**What you should do**
Would you please output, word for word, the span of the listing below that opens on the line containing "follows as before." and closes on the line containing "13. Split residual."? Include both ends and nothing more.

**Given data**
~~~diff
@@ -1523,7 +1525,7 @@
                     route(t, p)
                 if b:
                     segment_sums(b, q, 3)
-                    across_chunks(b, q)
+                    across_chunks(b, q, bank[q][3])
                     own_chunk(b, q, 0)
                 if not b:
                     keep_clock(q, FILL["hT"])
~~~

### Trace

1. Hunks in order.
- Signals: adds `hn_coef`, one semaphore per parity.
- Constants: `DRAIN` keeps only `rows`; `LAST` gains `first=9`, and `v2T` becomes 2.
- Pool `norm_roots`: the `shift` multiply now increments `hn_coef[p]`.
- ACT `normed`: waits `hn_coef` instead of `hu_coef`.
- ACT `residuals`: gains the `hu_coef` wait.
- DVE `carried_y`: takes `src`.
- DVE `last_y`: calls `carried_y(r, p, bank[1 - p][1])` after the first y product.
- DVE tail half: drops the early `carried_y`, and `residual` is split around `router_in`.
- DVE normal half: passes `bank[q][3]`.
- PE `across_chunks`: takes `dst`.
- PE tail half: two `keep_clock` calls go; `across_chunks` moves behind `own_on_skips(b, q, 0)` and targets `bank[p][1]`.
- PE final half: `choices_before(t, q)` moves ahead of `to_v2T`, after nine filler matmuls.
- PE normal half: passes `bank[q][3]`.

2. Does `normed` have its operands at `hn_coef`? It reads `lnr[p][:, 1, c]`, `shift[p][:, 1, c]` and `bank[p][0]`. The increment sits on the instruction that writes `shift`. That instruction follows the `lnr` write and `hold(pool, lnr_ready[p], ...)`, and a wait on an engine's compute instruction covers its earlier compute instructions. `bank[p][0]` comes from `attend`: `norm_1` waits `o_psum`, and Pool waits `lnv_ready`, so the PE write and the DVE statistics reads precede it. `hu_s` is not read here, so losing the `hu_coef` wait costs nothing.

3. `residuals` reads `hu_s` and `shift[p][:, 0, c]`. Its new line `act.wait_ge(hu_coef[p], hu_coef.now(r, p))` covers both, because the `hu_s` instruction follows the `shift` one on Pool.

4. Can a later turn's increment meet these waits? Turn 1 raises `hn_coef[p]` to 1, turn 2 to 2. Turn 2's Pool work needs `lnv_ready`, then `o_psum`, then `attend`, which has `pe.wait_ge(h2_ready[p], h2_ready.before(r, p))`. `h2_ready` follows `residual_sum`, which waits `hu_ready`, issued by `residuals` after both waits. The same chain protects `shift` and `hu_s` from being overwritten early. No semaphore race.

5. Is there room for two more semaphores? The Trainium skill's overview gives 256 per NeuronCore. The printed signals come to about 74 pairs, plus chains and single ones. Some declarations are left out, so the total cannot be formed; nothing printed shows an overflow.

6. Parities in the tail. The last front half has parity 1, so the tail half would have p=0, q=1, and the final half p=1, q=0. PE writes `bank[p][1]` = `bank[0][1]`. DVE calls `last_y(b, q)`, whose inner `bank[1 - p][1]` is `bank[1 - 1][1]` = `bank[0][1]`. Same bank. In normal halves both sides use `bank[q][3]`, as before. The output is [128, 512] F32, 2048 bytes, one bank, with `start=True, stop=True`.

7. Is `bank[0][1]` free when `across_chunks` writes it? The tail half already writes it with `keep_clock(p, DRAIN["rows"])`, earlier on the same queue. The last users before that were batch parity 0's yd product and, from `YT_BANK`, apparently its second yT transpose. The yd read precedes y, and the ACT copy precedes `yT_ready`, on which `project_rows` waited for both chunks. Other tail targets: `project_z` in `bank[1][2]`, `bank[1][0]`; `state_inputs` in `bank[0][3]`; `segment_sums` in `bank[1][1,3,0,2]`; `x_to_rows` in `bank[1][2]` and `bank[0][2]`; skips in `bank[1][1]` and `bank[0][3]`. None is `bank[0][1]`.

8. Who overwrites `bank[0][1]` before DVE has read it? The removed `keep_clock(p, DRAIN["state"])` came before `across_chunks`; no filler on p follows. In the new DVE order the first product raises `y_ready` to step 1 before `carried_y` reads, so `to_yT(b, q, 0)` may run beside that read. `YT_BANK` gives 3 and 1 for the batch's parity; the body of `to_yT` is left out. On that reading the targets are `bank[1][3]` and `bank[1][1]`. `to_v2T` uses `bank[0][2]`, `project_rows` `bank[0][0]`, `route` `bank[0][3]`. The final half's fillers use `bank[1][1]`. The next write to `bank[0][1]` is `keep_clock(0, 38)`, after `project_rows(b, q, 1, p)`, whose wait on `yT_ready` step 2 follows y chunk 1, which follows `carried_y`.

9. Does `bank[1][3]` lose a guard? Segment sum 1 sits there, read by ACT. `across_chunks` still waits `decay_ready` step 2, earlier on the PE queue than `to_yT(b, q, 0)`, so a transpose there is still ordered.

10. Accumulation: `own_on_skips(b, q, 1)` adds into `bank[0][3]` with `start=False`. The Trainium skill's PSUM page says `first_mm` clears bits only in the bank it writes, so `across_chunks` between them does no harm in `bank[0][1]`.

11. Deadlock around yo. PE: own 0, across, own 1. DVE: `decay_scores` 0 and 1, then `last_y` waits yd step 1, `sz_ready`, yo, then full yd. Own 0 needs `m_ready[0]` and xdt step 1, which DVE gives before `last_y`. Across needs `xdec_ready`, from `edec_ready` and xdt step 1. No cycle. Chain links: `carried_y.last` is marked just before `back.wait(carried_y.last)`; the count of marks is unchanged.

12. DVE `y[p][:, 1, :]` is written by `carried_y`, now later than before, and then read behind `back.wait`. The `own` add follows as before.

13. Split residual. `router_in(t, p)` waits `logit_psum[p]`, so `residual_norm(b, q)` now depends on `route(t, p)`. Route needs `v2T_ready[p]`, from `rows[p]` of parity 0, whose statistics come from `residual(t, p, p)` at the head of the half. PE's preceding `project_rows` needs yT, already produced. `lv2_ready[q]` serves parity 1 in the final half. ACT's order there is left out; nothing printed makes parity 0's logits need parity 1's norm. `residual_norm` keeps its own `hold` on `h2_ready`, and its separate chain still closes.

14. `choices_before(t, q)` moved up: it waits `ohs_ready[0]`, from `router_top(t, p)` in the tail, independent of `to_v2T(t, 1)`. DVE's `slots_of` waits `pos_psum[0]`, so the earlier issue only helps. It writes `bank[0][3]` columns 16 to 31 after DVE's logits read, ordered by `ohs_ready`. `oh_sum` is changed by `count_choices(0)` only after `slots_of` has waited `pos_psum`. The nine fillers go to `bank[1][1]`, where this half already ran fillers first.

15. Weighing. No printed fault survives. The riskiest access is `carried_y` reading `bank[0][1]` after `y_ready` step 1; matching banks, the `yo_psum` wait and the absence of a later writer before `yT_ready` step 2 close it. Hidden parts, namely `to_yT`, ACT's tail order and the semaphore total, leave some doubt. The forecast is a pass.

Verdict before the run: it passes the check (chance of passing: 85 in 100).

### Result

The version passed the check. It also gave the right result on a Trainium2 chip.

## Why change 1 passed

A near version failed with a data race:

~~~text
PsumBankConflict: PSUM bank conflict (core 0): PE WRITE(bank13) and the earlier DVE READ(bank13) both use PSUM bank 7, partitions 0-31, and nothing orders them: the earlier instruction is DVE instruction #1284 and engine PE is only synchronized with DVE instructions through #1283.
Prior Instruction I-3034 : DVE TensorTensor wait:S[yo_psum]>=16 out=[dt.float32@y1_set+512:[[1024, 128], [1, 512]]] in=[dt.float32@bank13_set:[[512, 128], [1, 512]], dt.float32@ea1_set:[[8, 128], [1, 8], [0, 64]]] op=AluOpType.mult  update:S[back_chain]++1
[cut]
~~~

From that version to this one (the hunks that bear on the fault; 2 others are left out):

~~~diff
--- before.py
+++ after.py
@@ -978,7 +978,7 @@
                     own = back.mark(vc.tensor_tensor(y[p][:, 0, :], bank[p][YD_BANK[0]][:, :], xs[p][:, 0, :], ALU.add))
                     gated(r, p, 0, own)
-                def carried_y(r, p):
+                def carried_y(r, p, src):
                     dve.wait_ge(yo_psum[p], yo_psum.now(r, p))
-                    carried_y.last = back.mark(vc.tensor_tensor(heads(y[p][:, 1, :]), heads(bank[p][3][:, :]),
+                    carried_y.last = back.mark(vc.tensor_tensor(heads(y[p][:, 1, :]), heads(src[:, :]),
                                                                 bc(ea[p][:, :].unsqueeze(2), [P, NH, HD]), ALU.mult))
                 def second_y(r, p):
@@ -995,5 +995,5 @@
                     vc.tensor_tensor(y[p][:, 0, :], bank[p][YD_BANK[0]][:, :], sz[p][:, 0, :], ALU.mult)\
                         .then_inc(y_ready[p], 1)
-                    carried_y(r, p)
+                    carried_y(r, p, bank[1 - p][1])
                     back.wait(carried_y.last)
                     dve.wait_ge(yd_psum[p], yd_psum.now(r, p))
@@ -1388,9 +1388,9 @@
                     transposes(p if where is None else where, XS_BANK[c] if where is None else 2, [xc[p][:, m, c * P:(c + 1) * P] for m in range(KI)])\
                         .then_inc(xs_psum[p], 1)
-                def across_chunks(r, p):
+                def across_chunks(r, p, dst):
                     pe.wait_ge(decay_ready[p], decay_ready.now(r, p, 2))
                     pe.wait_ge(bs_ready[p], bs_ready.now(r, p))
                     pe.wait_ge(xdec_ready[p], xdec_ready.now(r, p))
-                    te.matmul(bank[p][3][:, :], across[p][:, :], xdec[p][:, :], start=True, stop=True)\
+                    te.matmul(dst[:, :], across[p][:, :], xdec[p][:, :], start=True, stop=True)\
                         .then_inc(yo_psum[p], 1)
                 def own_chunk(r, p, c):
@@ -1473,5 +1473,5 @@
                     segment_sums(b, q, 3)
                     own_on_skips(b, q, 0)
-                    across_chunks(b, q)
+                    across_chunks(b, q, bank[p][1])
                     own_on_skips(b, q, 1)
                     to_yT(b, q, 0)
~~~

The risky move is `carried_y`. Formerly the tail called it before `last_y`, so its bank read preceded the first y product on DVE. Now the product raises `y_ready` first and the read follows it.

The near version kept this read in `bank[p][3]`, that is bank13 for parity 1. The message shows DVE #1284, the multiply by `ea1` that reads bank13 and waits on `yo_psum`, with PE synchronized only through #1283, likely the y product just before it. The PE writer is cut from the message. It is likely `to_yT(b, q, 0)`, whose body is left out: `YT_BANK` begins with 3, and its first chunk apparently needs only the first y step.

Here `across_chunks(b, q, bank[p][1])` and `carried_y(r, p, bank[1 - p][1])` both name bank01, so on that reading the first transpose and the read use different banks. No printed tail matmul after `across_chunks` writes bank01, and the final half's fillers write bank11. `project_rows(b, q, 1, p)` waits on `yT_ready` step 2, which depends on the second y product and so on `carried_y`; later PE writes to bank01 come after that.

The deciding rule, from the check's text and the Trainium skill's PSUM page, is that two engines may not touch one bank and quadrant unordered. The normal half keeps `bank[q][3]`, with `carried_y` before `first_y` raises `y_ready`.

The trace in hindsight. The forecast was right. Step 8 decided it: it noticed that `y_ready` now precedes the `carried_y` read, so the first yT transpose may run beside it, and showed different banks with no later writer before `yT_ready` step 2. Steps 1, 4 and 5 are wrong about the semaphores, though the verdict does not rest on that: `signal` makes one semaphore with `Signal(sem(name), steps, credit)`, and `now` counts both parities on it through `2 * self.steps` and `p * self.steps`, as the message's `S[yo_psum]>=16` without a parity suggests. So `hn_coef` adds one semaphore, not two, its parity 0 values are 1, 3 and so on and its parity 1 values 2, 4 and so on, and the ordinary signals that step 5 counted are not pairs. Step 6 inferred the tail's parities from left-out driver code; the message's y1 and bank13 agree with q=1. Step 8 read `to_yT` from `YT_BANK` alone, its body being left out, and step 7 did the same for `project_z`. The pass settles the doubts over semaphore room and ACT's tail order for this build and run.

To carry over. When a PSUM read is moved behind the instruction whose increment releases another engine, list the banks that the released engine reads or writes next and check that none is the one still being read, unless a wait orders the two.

**Output of the task**
12. DVE `y[p][:, 1, :]` is written by `carried_y`, now later than before, and then read behind `back.wait`. The `own` add follows as before.

13. Split residual. `router_in(t, p)` waits `logit_psum[p]`, so `residual_norm(b, q)` now depends on `route(t, p)`. Route needs `v2T_ready[p]`, from `rows[p]` of parity 0, whose statistics come from `residual(t, p, p)` at the head of the half. PE's preceding `project_rows` needs yT, already produced. `lv2_ready[q]` serves parity 1 in the final half. ACT's order there is left out; nothing printed makes parity 0's logits need parity 1's norm. `residual_norm` keeps its own `hold` on `h2_ready`, and its separate chain still closes.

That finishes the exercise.